California's current secretary of state, Debra Bowen, is a leader among voting officials when it comes to security, said Rubin. But her term expires in 2014.

Rubin served on a task force that evaluated a system the U.S. Defense Department was considering to allow overseas military personnel to cast their ballots online. The department ended up rejecting the system based on the task force's recommendations.

It's not that computers can't count votes. They obviously can, since machines are used all over the country to scan paper ballots and tally the results.

The problem, says Rubin, is that no one has come up with a backup system to check the validity of votes, other than paper ballots.

Take the current election, for example. A measure to fund transportation projects in Alameda County with a sales tax needed 66.67 percent of the vote to pass but only got 66.53 percent. On Monday the Alameda County Transportation Commission formally reserved the right to a recount.

Depending on how much the challengers are willing to pay, the election workers will either run the paper ballots back through the machines that tallied them in the first place, or else count them by hand. It's time consuming and expensive, but if there were no ballots to recount, the supporters of the measure would just be out of luck.

And no one is suggesting any fraud in that vote. When the stakes are higher, that possibility might well arise. Questions swirled around voting machines in the 2004 presidential election, especially those that didn't generate any kind of paper trail.

Online, the potential problems multiply. "The internet is vulnerable place," said Rubin. "The hacking threat is real if you're talking about the president of the United States."

Although some other countries have experimented with online voting, their experience doesn't prove the systems are secure -- only that no obvious problem has cropped up yet.

So how can banking online be safe if voting online isn't?
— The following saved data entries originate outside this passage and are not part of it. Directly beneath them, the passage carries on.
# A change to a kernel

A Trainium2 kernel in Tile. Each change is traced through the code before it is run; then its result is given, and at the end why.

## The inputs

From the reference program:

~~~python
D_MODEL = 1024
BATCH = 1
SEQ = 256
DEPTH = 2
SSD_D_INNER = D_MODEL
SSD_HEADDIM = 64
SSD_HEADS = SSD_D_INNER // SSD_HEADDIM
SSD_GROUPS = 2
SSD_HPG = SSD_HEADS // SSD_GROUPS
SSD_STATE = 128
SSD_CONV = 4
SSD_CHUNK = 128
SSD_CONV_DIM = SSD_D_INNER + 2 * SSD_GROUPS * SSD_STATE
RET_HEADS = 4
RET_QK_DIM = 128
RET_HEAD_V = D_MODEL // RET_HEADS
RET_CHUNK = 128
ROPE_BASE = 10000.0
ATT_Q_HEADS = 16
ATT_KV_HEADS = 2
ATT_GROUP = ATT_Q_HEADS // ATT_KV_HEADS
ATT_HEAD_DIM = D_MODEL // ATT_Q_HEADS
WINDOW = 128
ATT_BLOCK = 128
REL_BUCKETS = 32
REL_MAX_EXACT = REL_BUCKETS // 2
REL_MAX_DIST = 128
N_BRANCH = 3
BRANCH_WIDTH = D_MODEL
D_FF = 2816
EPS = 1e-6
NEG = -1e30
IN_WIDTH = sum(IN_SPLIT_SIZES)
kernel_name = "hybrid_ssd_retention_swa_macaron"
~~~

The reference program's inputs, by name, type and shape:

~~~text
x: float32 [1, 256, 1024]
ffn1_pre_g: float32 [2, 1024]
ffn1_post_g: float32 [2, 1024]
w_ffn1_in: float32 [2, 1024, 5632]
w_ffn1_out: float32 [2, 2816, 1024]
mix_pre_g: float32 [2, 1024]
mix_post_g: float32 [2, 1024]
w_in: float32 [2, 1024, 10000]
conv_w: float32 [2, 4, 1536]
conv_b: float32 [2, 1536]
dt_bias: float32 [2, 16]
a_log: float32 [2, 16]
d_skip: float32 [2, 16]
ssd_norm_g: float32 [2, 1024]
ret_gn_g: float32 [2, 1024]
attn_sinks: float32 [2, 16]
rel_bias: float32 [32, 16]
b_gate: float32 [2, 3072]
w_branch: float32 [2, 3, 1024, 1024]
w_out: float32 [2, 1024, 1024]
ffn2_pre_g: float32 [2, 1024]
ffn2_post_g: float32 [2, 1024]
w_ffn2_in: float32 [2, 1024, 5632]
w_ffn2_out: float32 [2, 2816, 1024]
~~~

Online banking works because the customer and the bank are watching over each other. If the bank makes a mistake and suddenly subtracts $100,000 from your checking account, you'll notice pretty quickly. Together, you and the bank will get to the bottom of the problem.

"Banks do lose money by banking on the internet," said Rubin. "They write that down as the cost of doing business."

Voters, on the other hand, must be able to cast their votes in secret so they can be free of coercion. But that means voters have no way to prove how they voted, so there is no backup system to verify the official results.

Yee acknowledges these problems. He just thinks there must be some way to overcome them. "I bet you in the 1930s the thought of sending a person to the moon was just unimaginable," he said. " But it happened. And it happened because that thought of putting a person on the moon never died. One not ought to simply throw up their hands and say, 'Let's not not have any further discussion.' I want to have that discussion."